The listing below contains a span that opens with the line containing "- Second layer: Second" and closes with the line containing "- three steps". Return that span exactly.

....

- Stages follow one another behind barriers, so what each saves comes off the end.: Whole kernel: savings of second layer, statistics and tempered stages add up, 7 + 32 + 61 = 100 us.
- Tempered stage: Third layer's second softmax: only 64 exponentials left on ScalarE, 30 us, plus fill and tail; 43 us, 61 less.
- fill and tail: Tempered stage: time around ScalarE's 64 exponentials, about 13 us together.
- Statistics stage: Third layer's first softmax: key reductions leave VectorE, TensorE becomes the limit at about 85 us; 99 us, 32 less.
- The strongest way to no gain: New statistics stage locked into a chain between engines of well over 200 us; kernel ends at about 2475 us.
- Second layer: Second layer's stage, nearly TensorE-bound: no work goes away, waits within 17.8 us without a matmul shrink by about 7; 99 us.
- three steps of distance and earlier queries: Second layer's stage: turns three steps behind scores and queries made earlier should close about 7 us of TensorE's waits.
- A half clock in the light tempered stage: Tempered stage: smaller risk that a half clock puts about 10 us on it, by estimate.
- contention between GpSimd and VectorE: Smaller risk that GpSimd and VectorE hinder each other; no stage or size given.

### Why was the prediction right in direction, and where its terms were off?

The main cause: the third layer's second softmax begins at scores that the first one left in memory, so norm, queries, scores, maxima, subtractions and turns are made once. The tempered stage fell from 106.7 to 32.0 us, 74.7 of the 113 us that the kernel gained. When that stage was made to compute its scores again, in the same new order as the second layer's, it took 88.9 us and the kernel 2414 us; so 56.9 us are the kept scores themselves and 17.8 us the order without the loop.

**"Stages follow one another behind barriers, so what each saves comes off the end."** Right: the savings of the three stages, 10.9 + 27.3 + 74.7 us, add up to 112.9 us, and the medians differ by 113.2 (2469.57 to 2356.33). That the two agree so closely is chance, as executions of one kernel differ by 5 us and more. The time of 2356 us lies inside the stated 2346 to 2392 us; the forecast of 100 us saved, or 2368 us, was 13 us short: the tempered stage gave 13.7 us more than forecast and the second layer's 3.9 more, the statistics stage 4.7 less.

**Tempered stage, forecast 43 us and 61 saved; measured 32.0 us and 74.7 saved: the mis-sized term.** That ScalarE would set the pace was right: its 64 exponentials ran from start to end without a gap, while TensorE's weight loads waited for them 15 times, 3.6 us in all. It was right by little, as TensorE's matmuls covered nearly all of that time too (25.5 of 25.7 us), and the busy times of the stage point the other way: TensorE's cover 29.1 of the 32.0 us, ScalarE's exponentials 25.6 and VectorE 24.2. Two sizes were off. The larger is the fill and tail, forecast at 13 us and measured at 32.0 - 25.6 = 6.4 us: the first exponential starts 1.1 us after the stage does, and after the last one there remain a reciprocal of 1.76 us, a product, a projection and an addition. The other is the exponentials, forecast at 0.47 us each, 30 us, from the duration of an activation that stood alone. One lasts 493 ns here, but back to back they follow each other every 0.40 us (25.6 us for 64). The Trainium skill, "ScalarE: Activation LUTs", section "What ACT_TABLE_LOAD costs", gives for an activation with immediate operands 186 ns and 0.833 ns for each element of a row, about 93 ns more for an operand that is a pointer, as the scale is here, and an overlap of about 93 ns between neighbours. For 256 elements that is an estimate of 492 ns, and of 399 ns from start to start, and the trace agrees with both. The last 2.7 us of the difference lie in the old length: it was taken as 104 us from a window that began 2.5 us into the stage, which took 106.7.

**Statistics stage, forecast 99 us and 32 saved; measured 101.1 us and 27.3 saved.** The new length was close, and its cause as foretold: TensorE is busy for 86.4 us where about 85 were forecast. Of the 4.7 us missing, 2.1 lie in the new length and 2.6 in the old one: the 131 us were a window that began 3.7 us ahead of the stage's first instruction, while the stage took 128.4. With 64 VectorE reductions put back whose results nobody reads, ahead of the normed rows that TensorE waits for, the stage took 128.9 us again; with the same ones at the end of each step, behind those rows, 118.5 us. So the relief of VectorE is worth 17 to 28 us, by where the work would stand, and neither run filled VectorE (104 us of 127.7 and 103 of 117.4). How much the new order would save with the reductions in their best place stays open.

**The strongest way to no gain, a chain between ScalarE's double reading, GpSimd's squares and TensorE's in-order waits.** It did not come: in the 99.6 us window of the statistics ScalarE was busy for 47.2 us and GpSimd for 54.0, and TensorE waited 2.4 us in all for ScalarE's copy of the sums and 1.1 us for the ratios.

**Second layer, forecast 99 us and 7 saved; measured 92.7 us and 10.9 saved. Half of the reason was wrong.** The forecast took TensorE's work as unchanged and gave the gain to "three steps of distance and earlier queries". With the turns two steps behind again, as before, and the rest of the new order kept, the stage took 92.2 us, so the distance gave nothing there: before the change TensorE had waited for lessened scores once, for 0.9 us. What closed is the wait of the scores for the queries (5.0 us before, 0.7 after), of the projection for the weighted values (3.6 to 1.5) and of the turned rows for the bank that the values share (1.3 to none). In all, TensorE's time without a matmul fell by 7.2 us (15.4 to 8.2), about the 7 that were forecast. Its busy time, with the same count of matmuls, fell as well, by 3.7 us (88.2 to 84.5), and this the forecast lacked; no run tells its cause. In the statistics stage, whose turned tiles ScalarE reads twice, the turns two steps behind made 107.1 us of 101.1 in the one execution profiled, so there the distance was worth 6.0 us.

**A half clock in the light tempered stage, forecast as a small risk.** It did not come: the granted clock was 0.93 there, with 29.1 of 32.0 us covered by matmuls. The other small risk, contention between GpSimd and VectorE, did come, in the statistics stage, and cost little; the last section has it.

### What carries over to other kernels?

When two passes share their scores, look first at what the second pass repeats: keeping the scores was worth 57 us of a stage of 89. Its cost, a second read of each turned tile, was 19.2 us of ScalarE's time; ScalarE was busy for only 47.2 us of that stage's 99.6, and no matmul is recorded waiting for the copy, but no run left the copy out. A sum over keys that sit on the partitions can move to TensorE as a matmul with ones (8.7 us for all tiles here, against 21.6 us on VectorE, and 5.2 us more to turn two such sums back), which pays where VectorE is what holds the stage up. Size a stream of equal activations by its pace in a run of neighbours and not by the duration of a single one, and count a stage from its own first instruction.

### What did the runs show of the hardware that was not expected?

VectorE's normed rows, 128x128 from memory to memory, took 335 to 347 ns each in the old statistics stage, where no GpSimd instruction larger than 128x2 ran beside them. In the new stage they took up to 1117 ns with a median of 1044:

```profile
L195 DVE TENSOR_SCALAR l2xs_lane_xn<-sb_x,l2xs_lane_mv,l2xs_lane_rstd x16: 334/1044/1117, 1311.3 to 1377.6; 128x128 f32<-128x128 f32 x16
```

....

** FINISHED EXERCISE **
- Second layer: Second layer's stage, nearly TensorE-bound: no work goes away, waits within 17.8 us without a matmul shrink by about 7; 99 us.
- three steps of distance and earlier queries: Second layer's stage: turns three steps behind scores and queries made earlier should close about 7 us of TensorE's waits.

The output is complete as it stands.